We observed in both KTR and healthy volunteers a statistically significant increase of percentage of Wu-specific CD4⁺ T cells after the 3rd dose of vaccine (T3), compared to the 2nd dose (T2) (p < 0.05) (Supplementary Figure S3A and Figure 3). In detail, in H subjects the median percentage of AIM⁺CD4⁺ T cells was 0.07% (range 0–0.32) at T2 and 0.32% (range 0.09–0.41) at T3. In KTR, median percentage was 0.08% (range 0.01–0.37) after 2nd dose and 0.33% (range 0.03–0.85) after the 3rd dose of vaccine, indicating a comparable response of these patients respect to healthy subjects. When we stimulated CD4⁺ T cells with pool of peptides from the Omicron spike, we observed lower percentages of reacting CD4⁺ T cells, with the increment from T2 to T3 being maintained in healthy controls (Figure 3A). Specifically, a median value of O specific CD4⁺ T cells in H subjects was 0.054% (range 0.003–0.056) at T2 and 0.10% (range 0–0.23) at T3, while in KTR remained unchanged at 0.12% (range 0–0.19) after the 2nd dose, and 0.08% (range 0.02–0.145) after the 3rd dose of vaccine. These findings demonstrate that, despite the immunosuppressive treatments, the adaptive CD4⁺ T cell response against Omicron was preserved in KTR, although it did not increase after the boost. The robustness of adaptive CD4⁺ T cell response was confirmed in response to CMV MP both in H (median 2.08, range 0.03–6.46) and KTR (median 0.45, range 0.1–2.25).

When we measured the adaptive immune response mediated by CD8⁺ T cells, we observed a low number of activated cells with no substantial changes in the density after the vaccination boost (Supplementary Figure S3B and Figure 3B). More specifically, the median percentage of T cells reacting against the Wu spike MP was 0.13% (range 0.01–0.4) at T2 and 0.1% (range 0–0.32) at T3 in H subjects. Similar percentage of AIM⁺ cells was observed in KTR. The CD69⁺CD137⁺CD8⁺ T cells were 0.1% (range 0–0.5) and 0.2% (range 0–0.32), respectively, at T2 and T3. Similar to CD4⁺ T cell response, we found a lower density of activated CD8⁺ T cells in response to O variant spike peptides in both groups, as AIM⁺ cells were 0.013% (range 0–0.17) at T2 and 0.005% (0–0.1) at T3 in healthy subjects, while they were 0% (range 0–0.01) at T2, and 0.07% (range 0–0.3) at T3 in KTR. By contrast, we detected a substantial number of CD8⁺ T cells reacting to CMV peptides in both patients and controls, thus excluding an immunosuppressive status of CD8⁺ T cells in KTR (H: median 2.26, range 0.5–7.96; KTR: median 4.1, range 0.35–7.5) (Supplementary Figure S3B and Figure 3B).
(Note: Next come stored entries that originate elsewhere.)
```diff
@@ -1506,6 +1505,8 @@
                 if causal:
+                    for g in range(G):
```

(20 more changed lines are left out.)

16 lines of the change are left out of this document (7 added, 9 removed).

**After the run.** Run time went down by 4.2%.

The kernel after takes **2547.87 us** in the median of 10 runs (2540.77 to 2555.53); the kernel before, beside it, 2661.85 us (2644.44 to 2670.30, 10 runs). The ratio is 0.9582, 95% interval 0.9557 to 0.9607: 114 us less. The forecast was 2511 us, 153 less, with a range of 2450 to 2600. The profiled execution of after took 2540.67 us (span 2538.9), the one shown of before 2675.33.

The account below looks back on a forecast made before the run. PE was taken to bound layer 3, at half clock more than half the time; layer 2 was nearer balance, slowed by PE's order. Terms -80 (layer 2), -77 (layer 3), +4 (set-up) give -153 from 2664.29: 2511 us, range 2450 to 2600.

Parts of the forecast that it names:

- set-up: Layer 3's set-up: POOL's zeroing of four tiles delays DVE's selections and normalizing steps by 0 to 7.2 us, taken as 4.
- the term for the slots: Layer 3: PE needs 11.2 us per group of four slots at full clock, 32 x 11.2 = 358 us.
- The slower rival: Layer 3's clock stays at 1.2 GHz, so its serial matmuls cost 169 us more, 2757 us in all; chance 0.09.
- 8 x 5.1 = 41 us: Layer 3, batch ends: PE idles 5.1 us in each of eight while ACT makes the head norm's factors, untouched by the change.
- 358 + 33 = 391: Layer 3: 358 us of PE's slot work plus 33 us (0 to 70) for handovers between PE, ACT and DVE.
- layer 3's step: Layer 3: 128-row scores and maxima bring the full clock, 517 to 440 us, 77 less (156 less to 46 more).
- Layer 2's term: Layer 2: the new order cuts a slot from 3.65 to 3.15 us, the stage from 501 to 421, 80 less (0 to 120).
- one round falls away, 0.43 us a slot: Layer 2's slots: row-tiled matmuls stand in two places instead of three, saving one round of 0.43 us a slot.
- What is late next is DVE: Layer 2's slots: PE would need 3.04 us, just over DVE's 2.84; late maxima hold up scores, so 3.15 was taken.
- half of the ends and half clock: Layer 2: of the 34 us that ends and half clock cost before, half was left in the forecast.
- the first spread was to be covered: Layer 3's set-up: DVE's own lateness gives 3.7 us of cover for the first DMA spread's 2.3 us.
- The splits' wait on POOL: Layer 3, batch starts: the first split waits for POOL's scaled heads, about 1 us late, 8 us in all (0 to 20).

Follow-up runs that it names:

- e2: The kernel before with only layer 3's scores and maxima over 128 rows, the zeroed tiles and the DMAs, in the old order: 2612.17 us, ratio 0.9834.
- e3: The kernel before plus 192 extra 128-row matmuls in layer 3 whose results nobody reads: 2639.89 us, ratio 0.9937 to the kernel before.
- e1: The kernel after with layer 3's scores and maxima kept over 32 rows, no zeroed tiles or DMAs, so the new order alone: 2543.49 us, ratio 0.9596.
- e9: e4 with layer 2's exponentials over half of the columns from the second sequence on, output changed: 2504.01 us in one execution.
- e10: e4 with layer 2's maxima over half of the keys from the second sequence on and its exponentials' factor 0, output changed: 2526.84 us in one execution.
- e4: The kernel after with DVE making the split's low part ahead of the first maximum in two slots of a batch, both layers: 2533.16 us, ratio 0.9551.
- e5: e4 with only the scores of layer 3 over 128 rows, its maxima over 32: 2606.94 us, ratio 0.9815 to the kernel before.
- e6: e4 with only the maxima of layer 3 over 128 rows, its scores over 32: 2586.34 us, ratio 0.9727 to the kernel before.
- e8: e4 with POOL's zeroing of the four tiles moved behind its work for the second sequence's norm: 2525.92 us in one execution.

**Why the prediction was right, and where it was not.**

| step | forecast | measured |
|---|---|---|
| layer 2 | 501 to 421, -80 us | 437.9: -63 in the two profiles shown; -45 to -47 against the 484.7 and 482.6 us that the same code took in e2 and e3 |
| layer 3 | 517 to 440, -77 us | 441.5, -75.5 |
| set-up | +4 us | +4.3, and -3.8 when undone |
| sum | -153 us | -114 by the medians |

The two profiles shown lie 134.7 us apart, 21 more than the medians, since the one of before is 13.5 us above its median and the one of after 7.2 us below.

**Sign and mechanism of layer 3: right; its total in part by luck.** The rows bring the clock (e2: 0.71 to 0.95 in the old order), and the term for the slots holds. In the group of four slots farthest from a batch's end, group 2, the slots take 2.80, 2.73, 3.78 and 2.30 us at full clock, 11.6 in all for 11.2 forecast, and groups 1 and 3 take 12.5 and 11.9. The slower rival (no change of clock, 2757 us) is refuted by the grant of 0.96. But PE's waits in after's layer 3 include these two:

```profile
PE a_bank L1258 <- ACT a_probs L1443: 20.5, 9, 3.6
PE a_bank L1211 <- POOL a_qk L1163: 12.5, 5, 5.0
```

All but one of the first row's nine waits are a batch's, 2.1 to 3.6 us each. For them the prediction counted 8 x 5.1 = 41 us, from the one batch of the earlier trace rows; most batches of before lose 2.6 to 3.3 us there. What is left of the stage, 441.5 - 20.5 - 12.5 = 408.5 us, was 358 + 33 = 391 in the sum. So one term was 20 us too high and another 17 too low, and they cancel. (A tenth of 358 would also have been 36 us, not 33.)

In conclusion, our data demonstrate that the SARS-CoV-2-specific CD4⁺ T cell response, in particular against the Wu strain, was significantly increased in both H and KTR subjects, after the 3rd dose of vaccine. Instead, the vaccine boost induced a low increment of CD4⁺ T cells against O variant in both groups. Lower CD8⁺ T cell reactivity was observed against both the Wu strain and O variant, after the 2nd and 3rd vaccinations, in both groups of analyzed subjects.
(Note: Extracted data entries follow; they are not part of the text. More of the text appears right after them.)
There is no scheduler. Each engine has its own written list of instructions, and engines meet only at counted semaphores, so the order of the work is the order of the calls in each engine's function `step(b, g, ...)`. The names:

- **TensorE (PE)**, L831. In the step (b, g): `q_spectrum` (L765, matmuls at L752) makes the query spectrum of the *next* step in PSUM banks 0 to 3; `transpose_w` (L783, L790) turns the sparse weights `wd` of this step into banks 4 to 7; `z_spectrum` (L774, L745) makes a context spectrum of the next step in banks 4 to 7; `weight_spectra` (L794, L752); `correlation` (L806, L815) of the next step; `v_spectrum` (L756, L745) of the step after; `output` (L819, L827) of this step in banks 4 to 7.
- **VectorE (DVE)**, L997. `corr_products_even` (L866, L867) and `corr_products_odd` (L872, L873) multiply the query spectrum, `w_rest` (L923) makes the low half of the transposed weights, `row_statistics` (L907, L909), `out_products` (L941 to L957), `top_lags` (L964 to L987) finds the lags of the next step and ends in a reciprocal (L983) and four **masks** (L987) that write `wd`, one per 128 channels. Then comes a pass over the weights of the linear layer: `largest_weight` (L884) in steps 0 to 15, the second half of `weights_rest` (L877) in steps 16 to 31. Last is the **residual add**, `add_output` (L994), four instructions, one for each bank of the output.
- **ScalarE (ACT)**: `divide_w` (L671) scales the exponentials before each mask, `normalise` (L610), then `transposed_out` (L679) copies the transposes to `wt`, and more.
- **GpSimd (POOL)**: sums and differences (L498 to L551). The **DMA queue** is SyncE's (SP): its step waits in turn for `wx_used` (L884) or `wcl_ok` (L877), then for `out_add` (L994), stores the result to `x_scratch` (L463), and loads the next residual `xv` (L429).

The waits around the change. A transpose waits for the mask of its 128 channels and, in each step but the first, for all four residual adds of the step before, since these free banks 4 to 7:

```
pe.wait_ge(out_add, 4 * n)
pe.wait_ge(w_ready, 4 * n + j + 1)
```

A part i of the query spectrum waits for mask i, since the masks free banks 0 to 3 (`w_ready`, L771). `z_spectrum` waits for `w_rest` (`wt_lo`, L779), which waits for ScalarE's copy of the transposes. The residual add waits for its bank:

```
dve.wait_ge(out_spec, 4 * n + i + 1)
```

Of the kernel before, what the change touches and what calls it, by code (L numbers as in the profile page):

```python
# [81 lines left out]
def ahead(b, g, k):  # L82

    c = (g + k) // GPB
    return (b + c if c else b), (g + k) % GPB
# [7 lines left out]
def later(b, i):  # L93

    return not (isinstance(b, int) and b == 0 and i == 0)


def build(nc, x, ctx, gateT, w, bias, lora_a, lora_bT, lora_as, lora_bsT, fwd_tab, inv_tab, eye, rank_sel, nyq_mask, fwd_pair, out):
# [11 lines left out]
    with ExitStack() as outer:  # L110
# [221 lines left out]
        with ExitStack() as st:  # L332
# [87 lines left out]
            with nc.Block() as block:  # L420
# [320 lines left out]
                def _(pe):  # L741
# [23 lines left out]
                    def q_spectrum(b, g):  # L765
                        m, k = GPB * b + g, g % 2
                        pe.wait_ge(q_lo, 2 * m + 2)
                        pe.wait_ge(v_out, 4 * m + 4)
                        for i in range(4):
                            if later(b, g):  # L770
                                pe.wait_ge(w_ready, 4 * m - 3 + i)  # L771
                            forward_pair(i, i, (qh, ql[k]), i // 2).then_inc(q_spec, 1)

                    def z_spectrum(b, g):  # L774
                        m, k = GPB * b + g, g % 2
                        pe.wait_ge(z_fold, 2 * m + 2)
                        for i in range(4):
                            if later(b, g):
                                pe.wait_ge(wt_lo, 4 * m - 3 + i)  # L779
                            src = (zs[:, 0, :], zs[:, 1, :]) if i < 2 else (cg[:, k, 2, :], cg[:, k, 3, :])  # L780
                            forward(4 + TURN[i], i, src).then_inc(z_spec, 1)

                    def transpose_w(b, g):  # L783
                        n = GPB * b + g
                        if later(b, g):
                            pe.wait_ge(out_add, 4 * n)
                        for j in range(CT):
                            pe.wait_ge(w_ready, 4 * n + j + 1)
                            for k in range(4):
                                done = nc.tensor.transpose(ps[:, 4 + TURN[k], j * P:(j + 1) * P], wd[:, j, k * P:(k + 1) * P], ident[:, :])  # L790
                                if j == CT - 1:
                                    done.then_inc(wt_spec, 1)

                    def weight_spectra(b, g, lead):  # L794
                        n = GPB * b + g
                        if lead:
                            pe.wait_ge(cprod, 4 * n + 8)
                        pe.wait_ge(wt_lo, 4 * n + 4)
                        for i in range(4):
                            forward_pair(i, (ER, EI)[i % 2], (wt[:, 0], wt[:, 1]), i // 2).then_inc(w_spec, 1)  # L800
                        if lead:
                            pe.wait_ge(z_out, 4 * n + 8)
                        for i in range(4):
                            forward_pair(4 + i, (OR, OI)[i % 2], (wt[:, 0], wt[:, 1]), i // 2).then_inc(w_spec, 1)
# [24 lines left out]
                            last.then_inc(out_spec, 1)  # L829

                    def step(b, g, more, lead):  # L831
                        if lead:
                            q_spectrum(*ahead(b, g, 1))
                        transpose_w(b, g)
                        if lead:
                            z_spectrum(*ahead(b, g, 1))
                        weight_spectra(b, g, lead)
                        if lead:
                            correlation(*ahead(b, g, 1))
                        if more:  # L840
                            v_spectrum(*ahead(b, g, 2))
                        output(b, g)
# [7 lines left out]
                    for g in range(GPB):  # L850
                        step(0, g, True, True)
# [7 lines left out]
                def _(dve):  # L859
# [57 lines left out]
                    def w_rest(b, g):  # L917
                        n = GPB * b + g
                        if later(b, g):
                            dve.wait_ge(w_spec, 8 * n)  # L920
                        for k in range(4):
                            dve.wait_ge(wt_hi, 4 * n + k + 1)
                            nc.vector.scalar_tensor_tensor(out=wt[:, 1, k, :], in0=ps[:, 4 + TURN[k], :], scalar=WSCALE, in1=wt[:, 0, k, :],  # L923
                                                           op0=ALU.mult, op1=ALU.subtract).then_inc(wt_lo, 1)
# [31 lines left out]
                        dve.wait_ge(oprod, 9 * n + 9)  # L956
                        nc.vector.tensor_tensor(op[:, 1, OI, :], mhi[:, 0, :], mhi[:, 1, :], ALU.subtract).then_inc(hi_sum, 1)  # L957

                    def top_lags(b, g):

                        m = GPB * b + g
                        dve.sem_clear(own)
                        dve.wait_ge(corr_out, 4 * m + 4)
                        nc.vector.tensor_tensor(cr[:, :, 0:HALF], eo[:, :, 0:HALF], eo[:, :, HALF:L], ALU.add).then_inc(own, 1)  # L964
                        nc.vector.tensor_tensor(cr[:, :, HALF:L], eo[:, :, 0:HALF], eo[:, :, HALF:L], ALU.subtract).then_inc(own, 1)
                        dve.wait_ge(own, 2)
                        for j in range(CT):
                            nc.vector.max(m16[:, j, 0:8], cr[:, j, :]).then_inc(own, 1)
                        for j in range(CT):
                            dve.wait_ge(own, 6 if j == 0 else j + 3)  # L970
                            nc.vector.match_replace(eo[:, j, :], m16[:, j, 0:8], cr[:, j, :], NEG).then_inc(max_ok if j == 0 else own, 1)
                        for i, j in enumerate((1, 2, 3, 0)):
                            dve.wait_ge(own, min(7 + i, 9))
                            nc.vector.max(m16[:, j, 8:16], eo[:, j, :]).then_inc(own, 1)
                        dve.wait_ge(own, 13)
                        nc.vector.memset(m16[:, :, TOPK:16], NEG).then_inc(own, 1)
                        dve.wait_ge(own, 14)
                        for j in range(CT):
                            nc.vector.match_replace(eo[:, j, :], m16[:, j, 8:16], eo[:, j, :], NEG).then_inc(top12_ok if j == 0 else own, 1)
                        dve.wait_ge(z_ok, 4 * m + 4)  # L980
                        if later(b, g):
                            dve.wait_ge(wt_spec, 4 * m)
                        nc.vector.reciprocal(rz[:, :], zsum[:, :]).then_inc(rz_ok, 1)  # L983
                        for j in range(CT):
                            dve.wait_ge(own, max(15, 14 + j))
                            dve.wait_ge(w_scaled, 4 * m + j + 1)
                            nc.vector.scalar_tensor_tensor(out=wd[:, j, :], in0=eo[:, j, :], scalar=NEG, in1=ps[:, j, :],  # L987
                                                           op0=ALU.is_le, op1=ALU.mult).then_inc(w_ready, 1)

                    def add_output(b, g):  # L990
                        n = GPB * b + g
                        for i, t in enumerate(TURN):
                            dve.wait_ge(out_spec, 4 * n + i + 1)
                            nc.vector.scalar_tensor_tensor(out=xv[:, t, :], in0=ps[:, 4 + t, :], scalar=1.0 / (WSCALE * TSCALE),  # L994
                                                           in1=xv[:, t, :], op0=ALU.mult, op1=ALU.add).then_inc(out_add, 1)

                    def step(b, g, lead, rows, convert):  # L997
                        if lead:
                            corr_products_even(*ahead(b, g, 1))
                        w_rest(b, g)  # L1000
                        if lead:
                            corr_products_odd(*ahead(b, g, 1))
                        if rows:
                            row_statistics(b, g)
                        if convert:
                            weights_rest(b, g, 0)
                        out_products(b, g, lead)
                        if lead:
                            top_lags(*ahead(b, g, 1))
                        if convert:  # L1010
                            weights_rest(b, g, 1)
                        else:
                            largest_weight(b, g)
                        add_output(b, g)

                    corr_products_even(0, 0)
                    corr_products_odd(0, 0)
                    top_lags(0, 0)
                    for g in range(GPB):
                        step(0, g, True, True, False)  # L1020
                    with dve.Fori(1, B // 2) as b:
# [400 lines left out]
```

3.4. IFN-γ Production in Response to Spike Peptides and Correlation Analysis

To further assess the T cell activation elicited by MPs of Wu and O variant spike proteins, we measured the production of IFN-γ released in the cell supernatants using a classical ELISA sandwich assay (Figure 4A). The IFN-γ resulted slightly increased after specific stimulation with Wu MP in both KTR and H after the 2nd and 3rd vaccination. IFN-γ production in response to O peptide stimulation resulted much lower in both groups if compared with the cytokine level measured in response to MP from CMV. Interestingly, considering the overall cellular responses, we observed a profile of immune responsivity upon the vaccine boost ranging from 75 to 100% of H subjects and from 57 to 86% of KTR patients, thus confirming a reduced immune reactiveness of this group of transplanted patients upon vaccination (Figure 4B).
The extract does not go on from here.